Action item:
Write out each line of the entries below that holds the word "orders".

=== Begin Enclosure ===

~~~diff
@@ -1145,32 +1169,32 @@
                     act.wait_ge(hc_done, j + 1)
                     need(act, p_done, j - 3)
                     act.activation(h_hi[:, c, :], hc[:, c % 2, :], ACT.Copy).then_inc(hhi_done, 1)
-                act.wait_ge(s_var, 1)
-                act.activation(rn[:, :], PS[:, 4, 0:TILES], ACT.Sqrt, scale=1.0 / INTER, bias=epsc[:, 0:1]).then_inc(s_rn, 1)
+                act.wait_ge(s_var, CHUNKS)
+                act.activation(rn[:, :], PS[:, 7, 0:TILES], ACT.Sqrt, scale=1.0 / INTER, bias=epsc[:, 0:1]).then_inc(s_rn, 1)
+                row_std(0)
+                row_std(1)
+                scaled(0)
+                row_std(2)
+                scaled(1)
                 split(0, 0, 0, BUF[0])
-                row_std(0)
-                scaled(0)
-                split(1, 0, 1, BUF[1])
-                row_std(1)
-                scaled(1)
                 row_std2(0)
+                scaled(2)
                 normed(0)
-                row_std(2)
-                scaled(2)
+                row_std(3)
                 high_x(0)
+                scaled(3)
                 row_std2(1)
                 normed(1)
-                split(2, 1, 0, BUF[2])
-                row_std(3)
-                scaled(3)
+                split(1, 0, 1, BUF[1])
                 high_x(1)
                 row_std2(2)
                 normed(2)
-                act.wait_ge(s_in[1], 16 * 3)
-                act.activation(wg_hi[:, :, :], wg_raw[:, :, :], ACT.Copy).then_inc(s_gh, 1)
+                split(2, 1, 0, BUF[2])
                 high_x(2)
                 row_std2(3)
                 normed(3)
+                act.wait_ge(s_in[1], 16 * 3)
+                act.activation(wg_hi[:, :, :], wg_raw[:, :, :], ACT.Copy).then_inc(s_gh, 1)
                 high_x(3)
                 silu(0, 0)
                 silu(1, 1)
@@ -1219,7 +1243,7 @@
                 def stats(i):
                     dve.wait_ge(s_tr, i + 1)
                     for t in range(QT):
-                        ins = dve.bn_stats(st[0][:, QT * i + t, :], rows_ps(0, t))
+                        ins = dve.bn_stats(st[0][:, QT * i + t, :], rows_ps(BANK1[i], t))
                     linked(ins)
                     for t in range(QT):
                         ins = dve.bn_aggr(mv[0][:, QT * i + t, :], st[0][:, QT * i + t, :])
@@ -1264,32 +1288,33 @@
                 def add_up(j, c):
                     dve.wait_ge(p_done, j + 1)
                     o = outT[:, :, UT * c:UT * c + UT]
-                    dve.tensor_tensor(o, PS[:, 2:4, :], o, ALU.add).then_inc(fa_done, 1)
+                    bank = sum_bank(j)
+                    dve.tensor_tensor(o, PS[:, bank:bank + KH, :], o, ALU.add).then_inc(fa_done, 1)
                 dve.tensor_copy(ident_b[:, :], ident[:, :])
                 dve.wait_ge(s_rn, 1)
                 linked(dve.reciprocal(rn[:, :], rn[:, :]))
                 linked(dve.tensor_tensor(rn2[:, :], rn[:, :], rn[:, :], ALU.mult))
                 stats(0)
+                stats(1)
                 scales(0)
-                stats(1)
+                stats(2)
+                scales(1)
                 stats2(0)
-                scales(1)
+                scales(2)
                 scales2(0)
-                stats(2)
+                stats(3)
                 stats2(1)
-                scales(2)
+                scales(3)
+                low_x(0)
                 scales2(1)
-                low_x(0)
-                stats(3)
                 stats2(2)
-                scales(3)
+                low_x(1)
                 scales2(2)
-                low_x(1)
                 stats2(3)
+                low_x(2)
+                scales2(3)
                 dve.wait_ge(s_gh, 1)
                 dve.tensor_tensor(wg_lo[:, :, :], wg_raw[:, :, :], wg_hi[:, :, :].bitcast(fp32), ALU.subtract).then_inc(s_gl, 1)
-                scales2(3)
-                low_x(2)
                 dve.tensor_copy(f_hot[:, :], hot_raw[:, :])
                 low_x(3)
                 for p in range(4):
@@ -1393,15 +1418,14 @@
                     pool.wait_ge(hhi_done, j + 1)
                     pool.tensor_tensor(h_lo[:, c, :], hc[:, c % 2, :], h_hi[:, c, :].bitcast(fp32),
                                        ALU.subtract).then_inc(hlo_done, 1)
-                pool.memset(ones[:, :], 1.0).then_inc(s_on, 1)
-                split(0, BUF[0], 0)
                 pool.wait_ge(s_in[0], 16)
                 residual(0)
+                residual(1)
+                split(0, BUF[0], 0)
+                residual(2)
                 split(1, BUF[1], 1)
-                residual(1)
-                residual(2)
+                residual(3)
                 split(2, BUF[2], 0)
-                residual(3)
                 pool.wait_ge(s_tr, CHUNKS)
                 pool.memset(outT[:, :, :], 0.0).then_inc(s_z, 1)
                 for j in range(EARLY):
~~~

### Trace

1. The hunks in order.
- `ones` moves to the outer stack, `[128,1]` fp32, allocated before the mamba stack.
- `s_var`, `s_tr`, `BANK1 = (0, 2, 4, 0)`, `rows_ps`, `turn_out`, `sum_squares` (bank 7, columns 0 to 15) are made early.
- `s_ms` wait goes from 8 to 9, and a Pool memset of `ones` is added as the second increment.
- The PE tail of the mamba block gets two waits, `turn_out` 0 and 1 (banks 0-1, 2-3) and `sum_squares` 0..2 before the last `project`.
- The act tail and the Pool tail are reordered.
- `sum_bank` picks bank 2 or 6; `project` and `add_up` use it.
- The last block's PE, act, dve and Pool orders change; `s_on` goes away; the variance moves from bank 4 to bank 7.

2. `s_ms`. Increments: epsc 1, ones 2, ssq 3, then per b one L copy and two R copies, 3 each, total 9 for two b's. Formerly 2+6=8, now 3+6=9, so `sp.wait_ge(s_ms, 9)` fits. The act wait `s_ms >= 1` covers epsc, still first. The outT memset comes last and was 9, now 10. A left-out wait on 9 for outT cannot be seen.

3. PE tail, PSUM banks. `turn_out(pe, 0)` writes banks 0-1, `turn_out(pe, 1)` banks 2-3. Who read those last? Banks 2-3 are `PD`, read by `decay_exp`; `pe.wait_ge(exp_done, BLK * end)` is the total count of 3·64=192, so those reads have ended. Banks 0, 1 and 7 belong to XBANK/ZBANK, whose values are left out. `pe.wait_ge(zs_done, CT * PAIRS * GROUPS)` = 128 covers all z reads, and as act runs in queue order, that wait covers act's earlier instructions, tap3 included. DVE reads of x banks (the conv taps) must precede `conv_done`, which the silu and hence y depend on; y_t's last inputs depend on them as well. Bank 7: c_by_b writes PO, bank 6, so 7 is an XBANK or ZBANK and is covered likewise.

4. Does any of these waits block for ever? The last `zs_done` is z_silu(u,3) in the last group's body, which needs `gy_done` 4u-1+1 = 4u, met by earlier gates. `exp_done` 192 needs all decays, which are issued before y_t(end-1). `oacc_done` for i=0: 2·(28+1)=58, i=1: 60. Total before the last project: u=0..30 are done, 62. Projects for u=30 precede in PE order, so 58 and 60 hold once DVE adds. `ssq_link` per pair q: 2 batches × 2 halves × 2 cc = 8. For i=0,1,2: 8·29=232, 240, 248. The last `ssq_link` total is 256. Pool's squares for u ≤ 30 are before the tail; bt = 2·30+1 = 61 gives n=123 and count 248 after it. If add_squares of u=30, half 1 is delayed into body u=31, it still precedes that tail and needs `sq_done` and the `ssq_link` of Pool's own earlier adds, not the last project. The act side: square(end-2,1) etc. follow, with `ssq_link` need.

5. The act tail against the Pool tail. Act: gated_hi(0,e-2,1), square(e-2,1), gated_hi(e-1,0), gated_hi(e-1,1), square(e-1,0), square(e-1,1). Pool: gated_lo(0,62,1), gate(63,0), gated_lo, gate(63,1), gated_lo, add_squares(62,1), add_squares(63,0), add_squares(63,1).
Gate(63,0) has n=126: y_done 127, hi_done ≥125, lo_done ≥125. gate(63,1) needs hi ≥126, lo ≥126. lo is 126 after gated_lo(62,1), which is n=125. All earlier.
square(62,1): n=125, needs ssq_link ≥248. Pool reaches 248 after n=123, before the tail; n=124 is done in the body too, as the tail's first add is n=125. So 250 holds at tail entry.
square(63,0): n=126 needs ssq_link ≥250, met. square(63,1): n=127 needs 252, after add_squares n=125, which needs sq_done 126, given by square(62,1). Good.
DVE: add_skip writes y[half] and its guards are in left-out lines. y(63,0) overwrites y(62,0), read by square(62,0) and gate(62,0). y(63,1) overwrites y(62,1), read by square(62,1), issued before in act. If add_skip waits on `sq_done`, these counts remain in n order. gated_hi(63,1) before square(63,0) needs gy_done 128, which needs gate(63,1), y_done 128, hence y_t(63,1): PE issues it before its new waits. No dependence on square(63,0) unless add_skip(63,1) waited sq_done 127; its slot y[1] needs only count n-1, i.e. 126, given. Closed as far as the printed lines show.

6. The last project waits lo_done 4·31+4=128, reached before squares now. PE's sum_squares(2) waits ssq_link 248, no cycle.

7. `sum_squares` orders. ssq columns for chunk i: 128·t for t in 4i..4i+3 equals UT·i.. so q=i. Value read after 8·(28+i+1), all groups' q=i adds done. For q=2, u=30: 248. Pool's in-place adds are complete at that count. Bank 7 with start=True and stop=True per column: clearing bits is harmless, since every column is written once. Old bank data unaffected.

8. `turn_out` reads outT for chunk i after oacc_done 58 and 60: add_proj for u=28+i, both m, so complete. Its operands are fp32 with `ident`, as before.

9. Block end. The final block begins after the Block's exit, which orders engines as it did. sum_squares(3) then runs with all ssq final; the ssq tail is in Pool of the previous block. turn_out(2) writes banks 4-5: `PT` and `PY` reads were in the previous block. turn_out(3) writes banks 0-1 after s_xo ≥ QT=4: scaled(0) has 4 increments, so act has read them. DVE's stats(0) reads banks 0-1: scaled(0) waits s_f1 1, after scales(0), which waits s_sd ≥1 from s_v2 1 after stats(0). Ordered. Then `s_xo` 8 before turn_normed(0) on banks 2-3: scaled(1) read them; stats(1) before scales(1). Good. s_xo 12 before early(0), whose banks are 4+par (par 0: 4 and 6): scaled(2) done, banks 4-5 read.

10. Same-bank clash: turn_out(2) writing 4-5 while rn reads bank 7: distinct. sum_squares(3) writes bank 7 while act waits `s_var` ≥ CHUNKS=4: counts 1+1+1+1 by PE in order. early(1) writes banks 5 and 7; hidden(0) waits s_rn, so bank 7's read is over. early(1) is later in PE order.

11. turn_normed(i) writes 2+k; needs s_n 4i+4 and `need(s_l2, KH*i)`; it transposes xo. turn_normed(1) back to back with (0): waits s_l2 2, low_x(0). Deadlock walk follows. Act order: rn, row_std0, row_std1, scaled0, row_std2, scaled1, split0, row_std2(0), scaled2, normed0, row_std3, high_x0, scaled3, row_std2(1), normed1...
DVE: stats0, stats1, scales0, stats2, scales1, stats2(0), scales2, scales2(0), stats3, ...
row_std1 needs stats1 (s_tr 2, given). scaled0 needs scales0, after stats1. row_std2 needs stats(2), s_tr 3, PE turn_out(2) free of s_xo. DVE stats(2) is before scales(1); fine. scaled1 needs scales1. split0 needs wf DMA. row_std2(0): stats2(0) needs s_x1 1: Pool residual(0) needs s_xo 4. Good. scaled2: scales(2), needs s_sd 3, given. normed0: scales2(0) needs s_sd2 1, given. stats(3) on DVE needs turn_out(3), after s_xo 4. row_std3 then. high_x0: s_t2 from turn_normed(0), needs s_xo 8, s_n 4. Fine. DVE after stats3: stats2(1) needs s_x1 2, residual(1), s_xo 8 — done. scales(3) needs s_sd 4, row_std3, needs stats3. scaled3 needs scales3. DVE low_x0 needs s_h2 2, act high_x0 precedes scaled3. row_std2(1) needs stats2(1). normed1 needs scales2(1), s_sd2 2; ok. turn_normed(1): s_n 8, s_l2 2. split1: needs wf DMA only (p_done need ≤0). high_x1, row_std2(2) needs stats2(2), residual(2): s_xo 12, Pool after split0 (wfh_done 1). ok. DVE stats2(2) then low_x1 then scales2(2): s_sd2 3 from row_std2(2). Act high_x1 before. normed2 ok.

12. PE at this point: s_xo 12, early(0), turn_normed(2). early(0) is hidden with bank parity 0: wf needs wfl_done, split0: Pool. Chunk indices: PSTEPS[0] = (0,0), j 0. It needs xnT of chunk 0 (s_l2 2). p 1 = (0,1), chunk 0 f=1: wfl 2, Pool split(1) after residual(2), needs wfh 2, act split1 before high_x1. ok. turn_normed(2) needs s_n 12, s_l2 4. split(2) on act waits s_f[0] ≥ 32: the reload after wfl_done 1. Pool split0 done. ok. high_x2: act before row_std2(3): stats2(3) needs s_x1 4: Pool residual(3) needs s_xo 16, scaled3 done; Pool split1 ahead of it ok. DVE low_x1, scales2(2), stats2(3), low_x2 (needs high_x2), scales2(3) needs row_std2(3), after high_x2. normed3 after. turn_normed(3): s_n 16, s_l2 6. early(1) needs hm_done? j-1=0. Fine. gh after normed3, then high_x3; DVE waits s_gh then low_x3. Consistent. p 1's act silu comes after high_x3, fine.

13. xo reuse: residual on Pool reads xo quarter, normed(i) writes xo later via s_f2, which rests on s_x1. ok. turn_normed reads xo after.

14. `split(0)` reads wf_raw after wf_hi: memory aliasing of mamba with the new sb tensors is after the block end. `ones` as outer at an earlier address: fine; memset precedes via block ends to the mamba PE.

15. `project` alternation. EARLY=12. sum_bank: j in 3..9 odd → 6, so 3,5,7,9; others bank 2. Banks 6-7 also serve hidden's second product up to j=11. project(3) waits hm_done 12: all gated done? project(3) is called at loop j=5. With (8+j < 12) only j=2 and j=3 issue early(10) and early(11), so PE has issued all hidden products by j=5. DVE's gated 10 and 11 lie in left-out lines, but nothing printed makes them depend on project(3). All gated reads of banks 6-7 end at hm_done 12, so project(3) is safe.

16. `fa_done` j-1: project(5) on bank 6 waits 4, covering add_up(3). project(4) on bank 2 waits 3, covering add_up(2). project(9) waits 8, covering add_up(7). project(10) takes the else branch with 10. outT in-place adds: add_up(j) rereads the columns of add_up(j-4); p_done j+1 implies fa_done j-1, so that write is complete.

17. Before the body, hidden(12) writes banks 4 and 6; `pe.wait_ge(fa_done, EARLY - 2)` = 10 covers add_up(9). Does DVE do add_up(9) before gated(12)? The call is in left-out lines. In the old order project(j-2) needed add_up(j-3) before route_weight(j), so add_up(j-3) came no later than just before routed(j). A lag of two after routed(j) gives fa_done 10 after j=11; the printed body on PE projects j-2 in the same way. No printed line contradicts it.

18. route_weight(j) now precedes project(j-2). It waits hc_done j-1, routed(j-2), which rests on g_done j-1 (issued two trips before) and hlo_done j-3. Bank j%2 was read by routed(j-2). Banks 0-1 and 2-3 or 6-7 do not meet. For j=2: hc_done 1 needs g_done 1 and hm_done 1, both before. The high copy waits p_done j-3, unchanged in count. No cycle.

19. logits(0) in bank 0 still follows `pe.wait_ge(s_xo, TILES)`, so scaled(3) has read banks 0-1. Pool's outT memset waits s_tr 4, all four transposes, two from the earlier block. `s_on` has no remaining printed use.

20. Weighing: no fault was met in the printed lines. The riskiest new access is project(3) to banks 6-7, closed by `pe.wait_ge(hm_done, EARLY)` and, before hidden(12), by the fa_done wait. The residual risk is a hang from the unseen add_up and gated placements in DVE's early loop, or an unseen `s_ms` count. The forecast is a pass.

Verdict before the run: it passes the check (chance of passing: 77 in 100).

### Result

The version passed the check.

=== End Enclosure ===

Your solution:
- The last block's PE, act, dve and Pool orders change; `s_on` goes away; the variance moves from bank 4 to bank 7.
7. `sum_squares` orders. ssq columns for chunk i: 128·t for t in 4i..4i+3 equals UT·i.. so q=i. Value read after 8·(28+i+1), all groups' q=i adds done. For q=2, u=30: 248. Pool's in-place adds are complete at that count. Bank 7 with start=True and stop=True per column: clearing bits is harmless, since every column is written once. Old bank data unaffected.
9. Block end. The final block begins after the Block's exit, which orders engines as it did. sum_squares(3) then runs with all ssq final; the ssq tail is in Pool of the previous block. turn_out(2) writes banks 4-5: `PT` and `PY` reads were in the previous block. turn_out(3) writes banks 0-1 after s_xo ≥ QT=4: scaled(0) has 4 increments, so act has read them. DVE's stats(0) reads banks 0-1: scaled(0) waits s_f1 1, after scales(0), which waits s_sd ≥1 from s_v2 1 after stats(0). Ordered. Then `s_xo` 8 before turn_normed(0) on banks 2-3: scaled(1) read them; stats(1) before scales(1). Good. s_xo 12 before early(0), whose banks are 4+par (par 0: 4 and 6): scaled(2) done, banks 4-5 read.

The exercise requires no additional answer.